Who Are The Nakhi

The Nakhi or the Nashi people are an ethnic group found at the foot of the Himalayas in the province of Yunnan and in the province of Sichuan in China. They are thought to have emigrated from southwestern China and moved to the Tibetan region. Nakhi is among the ethnic groups officially recognized by the government of China. The government of China regards the Mosuo as part of the Nakhi people, an issue that has been challenged by both ethnic groups. The Nakhi people were brought to the attention of the western world by Joseph Rock, an American botanist, and Peter Goullart, a Russian writer. The two friends interacted extensively with the Nashi people with Peter, describing their beliefs and their tradition in his book “Forgotten Kingdom”.

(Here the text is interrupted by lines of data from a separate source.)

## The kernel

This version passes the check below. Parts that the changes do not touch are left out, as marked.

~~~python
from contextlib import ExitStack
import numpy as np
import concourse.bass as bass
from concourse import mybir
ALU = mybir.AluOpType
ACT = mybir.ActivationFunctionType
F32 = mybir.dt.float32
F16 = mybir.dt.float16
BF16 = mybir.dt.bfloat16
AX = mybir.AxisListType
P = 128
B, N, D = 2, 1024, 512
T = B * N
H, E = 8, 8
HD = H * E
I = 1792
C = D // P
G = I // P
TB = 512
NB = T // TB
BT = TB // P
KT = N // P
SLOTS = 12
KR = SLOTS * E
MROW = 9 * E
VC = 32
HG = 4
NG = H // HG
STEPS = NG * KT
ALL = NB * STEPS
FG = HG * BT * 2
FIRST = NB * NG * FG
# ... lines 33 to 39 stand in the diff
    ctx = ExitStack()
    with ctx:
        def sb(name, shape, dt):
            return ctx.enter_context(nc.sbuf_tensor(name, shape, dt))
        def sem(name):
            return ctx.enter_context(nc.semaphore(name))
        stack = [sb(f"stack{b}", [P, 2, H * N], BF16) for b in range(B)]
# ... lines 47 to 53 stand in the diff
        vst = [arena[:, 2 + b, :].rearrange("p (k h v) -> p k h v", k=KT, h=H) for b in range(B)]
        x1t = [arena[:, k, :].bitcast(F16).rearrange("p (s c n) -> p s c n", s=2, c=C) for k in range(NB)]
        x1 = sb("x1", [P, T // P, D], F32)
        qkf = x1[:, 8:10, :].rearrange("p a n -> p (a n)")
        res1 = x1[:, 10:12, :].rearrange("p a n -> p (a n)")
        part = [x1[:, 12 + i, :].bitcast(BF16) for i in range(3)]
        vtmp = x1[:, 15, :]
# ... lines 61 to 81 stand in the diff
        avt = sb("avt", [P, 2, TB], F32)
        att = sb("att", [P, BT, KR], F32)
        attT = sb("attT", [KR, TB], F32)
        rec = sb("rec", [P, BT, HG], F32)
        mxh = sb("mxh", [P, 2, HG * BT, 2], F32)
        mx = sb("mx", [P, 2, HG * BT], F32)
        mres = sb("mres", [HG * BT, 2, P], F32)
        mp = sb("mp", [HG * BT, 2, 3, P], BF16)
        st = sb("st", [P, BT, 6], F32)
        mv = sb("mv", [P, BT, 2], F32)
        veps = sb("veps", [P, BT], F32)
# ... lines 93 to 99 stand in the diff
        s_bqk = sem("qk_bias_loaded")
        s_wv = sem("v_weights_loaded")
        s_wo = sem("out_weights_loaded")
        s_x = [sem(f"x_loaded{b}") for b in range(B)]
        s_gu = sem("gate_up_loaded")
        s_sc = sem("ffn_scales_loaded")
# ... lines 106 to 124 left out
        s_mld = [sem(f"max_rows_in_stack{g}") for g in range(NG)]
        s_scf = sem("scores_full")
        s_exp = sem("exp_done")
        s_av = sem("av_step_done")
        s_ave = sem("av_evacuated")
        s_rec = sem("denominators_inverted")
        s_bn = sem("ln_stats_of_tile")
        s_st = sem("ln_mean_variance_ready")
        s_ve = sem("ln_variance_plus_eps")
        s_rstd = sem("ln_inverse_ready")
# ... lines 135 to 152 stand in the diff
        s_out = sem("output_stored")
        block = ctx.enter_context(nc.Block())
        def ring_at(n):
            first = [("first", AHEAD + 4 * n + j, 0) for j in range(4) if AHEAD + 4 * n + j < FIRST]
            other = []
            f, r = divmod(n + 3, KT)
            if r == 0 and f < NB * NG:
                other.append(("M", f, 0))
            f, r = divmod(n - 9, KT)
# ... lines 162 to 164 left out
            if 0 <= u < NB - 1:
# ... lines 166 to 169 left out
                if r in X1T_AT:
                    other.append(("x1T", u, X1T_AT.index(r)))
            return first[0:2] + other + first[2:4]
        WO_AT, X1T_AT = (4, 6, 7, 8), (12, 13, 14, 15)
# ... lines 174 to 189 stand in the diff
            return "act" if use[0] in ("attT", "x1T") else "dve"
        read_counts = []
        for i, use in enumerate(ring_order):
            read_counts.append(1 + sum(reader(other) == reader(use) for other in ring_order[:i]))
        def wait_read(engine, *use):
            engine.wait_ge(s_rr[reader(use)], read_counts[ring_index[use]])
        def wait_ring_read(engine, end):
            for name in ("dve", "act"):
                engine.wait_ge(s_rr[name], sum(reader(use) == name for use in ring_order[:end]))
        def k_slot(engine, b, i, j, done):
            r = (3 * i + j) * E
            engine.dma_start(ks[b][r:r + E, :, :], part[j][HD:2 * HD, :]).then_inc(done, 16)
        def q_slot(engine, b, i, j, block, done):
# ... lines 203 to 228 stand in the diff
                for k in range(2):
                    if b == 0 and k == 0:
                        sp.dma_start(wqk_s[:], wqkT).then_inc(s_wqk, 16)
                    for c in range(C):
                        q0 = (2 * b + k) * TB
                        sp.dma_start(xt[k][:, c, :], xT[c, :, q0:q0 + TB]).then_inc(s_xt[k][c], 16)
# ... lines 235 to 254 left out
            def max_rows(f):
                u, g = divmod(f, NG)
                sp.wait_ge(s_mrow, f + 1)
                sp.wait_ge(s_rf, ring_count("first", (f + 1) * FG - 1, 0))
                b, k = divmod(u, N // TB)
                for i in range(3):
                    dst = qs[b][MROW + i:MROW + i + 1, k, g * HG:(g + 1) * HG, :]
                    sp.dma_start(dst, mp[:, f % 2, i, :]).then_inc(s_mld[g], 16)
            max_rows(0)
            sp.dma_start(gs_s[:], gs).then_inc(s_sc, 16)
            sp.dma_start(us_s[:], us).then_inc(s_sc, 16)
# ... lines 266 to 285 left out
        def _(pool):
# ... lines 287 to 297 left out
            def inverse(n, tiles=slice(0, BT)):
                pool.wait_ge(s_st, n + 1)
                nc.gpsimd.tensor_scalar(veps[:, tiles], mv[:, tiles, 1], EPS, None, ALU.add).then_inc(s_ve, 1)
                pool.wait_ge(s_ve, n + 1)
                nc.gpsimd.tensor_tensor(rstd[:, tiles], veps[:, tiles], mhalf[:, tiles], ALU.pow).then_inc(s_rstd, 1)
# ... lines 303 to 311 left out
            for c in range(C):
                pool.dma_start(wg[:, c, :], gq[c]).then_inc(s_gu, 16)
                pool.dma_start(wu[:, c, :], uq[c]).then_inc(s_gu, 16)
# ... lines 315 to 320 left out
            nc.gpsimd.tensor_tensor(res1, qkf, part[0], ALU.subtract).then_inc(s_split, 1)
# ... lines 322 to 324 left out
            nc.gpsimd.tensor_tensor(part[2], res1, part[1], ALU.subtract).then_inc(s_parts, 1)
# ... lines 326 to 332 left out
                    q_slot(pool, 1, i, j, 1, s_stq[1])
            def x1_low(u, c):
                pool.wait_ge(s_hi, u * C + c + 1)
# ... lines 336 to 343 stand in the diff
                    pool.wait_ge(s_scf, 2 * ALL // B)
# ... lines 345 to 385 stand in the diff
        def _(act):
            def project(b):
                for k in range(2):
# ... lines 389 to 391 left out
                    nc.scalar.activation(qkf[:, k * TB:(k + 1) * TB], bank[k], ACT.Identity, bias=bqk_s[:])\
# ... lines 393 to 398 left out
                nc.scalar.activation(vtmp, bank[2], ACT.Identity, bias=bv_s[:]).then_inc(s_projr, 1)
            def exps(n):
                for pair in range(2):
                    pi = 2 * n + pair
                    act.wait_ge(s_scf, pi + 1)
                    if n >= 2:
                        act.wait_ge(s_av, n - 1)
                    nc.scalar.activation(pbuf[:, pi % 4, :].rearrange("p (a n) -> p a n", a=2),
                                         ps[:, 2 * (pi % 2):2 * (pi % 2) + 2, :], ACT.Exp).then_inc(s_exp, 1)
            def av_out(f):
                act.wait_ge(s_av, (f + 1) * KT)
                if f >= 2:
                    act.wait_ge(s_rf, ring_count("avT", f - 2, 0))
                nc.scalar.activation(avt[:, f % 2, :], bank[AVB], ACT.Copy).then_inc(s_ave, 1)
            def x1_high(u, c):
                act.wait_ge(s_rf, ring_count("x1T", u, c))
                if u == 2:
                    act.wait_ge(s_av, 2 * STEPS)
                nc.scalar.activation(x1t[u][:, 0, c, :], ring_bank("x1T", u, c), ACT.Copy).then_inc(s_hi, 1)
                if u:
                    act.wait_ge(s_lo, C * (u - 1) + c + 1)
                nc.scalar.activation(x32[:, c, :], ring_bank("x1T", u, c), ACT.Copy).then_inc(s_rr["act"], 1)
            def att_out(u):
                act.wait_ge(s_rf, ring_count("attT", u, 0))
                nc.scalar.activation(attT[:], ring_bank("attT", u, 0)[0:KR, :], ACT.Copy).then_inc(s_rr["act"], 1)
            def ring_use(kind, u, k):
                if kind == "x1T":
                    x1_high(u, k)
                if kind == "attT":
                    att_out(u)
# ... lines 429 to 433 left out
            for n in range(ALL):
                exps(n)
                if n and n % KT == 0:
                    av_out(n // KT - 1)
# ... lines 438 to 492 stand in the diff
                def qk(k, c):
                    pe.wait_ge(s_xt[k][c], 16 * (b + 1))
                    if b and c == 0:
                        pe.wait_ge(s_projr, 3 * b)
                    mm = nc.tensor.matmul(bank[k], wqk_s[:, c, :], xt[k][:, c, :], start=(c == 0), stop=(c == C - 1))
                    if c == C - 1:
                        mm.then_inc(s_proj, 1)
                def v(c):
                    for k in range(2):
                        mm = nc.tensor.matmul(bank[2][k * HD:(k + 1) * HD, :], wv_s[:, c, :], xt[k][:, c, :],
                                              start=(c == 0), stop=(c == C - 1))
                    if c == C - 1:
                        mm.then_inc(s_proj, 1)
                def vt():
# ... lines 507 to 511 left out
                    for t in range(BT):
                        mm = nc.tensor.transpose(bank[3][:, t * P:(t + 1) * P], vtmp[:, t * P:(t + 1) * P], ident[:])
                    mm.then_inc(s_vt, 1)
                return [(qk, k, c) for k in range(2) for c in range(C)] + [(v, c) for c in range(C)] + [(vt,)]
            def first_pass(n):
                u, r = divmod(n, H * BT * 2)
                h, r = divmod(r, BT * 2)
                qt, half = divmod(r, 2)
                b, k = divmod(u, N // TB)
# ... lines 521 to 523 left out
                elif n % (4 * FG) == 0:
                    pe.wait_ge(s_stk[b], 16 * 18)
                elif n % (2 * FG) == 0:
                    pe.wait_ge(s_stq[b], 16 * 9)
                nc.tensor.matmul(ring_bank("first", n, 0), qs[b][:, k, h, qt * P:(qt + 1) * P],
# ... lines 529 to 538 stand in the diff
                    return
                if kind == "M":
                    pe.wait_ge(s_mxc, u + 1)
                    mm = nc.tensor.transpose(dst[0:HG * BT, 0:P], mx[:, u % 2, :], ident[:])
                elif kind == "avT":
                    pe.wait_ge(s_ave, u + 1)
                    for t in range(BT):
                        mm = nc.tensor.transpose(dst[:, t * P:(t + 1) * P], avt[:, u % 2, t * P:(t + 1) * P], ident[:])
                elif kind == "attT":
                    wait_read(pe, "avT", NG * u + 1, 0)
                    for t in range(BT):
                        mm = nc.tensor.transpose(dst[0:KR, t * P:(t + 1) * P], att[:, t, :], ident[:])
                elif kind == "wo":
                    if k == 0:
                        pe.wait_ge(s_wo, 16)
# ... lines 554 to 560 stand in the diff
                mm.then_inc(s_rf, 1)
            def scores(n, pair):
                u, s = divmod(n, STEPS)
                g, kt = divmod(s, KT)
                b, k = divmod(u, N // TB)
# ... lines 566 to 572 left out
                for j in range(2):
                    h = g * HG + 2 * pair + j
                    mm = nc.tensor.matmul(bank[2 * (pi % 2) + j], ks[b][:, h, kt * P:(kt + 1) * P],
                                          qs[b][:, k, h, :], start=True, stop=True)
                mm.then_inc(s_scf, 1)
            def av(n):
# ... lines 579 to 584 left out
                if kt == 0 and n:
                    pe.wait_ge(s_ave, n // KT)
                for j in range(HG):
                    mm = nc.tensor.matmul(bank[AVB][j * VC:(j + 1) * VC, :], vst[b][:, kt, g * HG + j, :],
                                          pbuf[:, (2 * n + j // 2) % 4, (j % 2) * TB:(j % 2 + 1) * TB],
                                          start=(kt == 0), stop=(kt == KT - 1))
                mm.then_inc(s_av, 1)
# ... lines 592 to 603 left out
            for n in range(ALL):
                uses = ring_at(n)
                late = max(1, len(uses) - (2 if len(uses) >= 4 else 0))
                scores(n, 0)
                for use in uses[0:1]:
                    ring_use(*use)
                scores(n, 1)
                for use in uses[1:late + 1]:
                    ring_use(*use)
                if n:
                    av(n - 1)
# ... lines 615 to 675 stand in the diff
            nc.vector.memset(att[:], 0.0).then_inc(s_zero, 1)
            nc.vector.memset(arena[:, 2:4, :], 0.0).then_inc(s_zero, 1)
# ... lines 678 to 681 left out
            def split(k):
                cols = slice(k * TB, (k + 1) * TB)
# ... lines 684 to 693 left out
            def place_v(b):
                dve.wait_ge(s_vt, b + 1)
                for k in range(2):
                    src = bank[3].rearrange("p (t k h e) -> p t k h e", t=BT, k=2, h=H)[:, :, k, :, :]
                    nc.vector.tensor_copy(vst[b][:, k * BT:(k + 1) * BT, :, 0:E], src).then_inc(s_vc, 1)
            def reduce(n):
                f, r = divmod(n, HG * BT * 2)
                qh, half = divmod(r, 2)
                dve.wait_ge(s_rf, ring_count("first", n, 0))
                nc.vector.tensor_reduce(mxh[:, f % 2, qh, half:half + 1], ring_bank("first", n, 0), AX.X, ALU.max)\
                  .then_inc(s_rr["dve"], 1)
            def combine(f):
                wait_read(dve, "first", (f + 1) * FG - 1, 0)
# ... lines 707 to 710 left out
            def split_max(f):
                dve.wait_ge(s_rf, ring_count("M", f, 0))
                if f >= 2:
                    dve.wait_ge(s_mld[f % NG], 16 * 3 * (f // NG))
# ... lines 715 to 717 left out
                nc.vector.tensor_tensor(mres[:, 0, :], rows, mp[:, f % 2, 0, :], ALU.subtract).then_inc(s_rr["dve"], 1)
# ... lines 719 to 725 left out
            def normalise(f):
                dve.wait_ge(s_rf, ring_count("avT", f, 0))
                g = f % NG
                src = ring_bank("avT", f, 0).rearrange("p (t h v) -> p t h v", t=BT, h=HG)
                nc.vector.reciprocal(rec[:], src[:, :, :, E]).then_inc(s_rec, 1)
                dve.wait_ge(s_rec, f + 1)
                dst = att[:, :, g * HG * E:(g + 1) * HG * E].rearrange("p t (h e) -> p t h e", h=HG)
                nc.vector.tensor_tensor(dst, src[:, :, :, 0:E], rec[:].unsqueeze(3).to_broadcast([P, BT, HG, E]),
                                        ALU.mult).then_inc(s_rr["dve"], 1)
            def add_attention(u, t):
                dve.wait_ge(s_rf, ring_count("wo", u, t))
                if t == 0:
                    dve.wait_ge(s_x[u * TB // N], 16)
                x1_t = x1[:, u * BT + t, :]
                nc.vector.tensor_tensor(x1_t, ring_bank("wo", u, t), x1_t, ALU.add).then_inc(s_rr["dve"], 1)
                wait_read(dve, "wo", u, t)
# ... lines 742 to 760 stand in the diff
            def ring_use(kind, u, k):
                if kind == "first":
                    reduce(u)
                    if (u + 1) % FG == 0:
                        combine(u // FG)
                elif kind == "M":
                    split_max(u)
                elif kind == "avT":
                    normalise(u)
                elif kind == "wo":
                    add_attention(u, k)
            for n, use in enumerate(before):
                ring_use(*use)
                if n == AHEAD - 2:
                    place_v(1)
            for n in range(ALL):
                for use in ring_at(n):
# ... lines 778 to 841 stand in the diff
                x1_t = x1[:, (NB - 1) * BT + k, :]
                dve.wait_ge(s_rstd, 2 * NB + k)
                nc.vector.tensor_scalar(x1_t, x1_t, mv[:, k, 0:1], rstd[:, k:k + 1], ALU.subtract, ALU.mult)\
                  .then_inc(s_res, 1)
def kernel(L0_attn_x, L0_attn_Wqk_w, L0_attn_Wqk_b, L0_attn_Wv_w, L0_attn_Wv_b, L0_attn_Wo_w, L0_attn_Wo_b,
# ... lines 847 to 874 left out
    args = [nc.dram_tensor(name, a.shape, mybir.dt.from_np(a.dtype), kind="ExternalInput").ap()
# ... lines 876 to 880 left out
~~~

History of the Nakhi people

The Nashi are believed to be descendants of Proto-Qiang, an ethnic group living on the Tibetan plateau. The Nashi people were known as Mosha-yi during the Sui and Tang dynasties. Frequently persecuted by other tribes, the Proto-Nakhi moved to the banks of the Nujiang River and then along the Lungo River in present-day Sichuan Province. They eventually settled in the Baisha and Lijiang areas in 3 CE. While they were at Baisha, they divided into three groups; the Nakhi remained in Baisha, the Bai in Dali and the Mosuo who live near the Lugu lake. From the tenth to the thirteenth century, the Nakhi people who lived in Lijiang experienced a period of prosperity with agriculture, crafts and cattle production as the main economic engine. In this period,

Culture of the Nakhi people

The culture of the Nakhi people is largely his with little influence from the Confucian roots of the Han Chinese. Their music has several decades and is still preserved by artists like He Wen Guang, who specializes in traditional and modern style Nashi music. The music includes literary texts and musical styles derived from themes prevalent in Tang, Song and Yuan.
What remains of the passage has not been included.